Deux maisons, un seul puits : cette erreur ignorée chez le notaire peut vous couper l’eau du jour au lendemain
© Reworld Media
Dans un hameau français, deux maisons se partageaient la même source depuis trois générations, jusqu’à ce qu’une vente coupe brutalement l’eau du jardin. Ce cas de servitude de puisage interroge le Code civil et pose une question cruciale à tous les propriétaires.
Dans bien des hameaux, un seul puits a fait vivre deux familles entières, arrosé des potagers et rempli des arrosoirs d’enfants en vacances, sans qu’aucun papier ne soit jamais signé. On se passait la clé, on réparait la pompe à deux, et tout semblait aller de soi.
Jusqu’au jour où l’une des maisons a été vendue. Nouveau propriétaire, nouveau regard : la canalisation qui traversait sa cour a été coupée net, laissant le jardin voisin à sec. Comment trente ans – parfois trois générations – peuvent-ils disparaître en une signature, et que faire pour que cela ne vous arrive pas ?
Quand la source du jardin s’est arrêtée du jour au lendemain
Le scénario est tristement classique : deux maisons de campagne se partagent une même source depuis toujours. L’eau remonte du terrain A, traverse une tranchée vers le terrain B, et alimente cuisine d’été, arrosage du potager, parfois même la maison. Aucun acte, seulement un accord oral entre voisins, hérité des parents et grands-parents.
Le jour de la vente, rien n’apparaît dans l’acte de propriété. Le nouvel acquéreur découvre après coup le tuyau qui file chez le voisin. Juridiquement, il n’a aucune obligation de le conserver. D’un simple coup de pelle, l’usage le plus paisible s’est arrêté, et avec lui tout l’équilibre d’un jardin qui dépendait de cette eau.
Ce que le Code civil permet… ou pas pour un puits commun
En droit français, le droit d’aller puiser dans le puits du voisin s’appelle une servitude de puisage. Le Code civil la classe parmi les servitudes « discontinues » : il faut un geste humain pour s’en servir. Résultat décisif : selon l’article 691, ces servitudes ne peuvent exister que si un titre écrit les crée. Trente ans d’usage, même paisible, ne suffisent pas à faire naître ce droit.

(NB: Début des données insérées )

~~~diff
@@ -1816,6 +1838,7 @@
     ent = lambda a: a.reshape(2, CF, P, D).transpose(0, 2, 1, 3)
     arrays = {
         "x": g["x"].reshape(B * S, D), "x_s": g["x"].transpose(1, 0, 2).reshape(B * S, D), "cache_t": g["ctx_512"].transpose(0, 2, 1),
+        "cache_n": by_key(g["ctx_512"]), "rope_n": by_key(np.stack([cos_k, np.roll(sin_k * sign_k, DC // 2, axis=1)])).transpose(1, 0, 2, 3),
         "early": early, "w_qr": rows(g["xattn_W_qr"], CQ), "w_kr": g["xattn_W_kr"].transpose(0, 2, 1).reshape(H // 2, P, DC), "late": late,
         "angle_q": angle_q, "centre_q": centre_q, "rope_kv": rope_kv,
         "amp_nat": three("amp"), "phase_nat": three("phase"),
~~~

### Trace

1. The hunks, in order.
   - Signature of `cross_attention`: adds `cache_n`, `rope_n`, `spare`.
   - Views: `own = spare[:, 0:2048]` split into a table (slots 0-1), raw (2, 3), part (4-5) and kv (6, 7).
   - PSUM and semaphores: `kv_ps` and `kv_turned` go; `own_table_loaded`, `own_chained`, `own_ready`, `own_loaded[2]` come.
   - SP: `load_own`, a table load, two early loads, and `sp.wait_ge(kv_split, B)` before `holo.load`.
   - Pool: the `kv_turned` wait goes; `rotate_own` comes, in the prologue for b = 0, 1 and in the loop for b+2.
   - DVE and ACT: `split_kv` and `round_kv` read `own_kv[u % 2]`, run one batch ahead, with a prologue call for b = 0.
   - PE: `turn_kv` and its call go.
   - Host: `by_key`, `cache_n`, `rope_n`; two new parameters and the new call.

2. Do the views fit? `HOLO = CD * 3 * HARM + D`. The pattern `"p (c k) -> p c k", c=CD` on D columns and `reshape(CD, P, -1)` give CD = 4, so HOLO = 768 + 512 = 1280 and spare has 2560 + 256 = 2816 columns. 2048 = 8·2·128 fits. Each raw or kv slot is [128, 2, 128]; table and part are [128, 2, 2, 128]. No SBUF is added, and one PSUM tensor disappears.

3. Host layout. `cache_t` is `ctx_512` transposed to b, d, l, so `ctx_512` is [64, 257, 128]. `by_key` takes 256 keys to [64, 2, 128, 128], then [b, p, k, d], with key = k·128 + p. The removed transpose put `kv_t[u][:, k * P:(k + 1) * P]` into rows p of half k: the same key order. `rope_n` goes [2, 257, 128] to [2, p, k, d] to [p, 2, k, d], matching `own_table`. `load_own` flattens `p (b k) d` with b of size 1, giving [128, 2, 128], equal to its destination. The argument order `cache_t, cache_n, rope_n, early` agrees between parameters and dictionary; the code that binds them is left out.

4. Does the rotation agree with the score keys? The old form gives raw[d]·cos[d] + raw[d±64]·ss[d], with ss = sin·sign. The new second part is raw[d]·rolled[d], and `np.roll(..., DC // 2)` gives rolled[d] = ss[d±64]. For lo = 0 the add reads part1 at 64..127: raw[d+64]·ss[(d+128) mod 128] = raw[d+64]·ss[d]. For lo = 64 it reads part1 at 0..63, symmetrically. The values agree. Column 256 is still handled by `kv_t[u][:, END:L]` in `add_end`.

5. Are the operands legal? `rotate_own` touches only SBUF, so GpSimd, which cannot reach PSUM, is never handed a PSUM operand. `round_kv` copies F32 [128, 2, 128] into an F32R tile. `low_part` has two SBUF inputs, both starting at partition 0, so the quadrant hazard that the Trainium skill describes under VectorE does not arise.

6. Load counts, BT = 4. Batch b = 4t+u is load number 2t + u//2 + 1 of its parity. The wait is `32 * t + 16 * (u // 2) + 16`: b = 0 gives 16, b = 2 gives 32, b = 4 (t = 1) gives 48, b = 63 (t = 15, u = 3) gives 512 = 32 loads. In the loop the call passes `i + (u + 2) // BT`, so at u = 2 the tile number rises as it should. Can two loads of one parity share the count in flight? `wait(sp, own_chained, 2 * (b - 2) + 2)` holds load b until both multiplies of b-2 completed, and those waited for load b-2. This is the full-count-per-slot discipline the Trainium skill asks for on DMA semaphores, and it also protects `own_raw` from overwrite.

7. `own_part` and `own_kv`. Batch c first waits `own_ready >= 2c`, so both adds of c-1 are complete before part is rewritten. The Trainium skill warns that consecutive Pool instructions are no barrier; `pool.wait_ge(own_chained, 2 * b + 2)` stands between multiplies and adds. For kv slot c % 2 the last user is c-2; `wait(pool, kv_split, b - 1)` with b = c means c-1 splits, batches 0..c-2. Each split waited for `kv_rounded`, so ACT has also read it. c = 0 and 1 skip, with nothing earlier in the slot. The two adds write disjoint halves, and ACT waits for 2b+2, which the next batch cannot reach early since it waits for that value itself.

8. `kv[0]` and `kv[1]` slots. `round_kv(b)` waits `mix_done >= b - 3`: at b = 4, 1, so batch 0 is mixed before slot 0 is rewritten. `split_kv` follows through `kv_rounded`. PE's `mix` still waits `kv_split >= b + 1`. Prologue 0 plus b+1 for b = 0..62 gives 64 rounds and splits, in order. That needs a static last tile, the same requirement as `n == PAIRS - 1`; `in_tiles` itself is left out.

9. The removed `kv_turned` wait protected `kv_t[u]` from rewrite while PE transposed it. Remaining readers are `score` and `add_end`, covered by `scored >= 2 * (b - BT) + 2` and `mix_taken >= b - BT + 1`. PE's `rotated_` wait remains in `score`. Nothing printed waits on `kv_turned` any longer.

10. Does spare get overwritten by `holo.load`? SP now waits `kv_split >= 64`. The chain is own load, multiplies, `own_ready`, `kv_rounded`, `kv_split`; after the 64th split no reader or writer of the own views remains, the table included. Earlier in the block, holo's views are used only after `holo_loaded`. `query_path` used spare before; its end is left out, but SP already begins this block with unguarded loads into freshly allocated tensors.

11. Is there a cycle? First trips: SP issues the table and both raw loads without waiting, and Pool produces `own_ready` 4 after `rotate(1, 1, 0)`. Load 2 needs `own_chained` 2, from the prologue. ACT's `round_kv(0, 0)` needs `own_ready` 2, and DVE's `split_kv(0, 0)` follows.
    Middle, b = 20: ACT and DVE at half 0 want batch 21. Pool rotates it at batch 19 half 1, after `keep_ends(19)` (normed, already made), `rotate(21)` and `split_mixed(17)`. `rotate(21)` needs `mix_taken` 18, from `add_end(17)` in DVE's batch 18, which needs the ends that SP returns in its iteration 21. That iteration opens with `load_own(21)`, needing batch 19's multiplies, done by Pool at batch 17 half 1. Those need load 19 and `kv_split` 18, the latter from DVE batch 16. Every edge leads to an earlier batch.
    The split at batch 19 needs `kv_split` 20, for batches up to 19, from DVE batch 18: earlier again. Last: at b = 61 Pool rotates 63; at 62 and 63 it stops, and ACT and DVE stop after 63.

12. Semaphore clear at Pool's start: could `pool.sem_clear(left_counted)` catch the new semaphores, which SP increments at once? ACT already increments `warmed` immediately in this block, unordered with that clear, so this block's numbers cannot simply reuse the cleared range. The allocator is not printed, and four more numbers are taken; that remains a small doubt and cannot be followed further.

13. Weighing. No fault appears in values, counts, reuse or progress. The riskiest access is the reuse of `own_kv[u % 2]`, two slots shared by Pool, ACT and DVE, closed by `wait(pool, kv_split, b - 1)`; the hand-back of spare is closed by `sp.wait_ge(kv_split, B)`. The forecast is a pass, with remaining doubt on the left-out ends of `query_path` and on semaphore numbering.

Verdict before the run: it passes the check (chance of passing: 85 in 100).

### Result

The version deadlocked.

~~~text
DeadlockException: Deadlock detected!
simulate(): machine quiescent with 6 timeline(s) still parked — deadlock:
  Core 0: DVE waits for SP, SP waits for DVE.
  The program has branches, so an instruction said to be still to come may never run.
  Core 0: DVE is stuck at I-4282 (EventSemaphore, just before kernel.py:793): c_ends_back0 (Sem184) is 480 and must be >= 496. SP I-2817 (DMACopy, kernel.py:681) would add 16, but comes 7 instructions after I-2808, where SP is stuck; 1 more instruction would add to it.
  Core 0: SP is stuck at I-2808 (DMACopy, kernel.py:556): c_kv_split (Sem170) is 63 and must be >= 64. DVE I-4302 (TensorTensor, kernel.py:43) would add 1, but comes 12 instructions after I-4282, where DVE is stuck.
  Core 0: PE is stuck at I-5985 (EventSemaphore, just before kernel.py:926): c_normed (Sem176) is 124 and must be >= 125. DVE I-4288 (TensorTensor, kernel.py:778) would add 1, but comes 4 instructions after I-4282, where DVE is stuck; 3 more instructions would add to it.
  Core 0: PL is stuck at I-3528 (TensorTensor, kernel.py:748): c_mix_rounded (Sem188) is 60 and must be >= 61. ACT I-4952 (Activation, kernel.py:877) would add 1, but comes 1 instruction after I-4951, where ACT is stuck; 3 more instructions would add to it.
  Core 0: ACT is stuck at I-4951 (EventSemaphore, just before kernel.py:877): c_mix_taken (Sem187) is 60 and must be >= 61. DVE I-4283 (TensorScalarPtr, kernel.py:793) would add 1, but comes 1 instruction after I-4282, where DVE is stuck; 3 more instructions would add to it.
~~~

Nous avons tous déjà entendu « On a toujours fait comme ça, donc c’est acquis ». Pour un droit d’eau, c’est faux et dangereux. La seule échappatoire possible, dite « destination du père de famille », ne marche que si, autrefois, les deux terrains appartenaient au même propriétaire et qu’un signe visible (robinet, escalier, aménagement évident) montrait la servitude. Une canalisation enterrée, invisible, a souvent été jugée insuffisante par les tribunaux.
Les bons réflexes pour protéger votre eau… et votre jardin
Avant toute vente, ou même par simple prudence, un petit audit maison s’impose. Où se trouve précisément la source ou le puits sur le plan cadastral ? Qui paye l’électricité de la pompe ? Vos actes parlent-ils d’un droit de puisage ou de passage ? D’ailleurs, les deux maisons ont-elles déjà appartenu au même propriétaire ? Ces questions ont évité bien des drames de jardin.
La vraie protection reste la servitude conventionnelle, rédigée chez un notaire pour quelques centaines d’euros. L’acte décrit le point d’eau, le tracé des canalisations, les modalités d’accès et le partage des frais, puis il est publié au service de la publicité foncière. Petit bonus : même ce droit écrit peut s’éteindre après trente ans de non-usage, alors mieux vaut continuer à faire vivre la source… raisonnablement.
En bref
- 🏡 Dans un hameau rural, deux maisons se partagent depuis trois générations une source commune pour le jardin, sans aucune servitude de puisage écrite.
- ⚖️ La vente de la maison où se trouve le puits fait tout basculer, car le nouveau propriétaire peut légalement couper l’accès à l’eau partagée.
- 💡 Entre Code civil, destination du père de famille et servitude notariée, plusieurs pistes existent pour protéger ce droit d’eau avant qu’il ne disparaisse.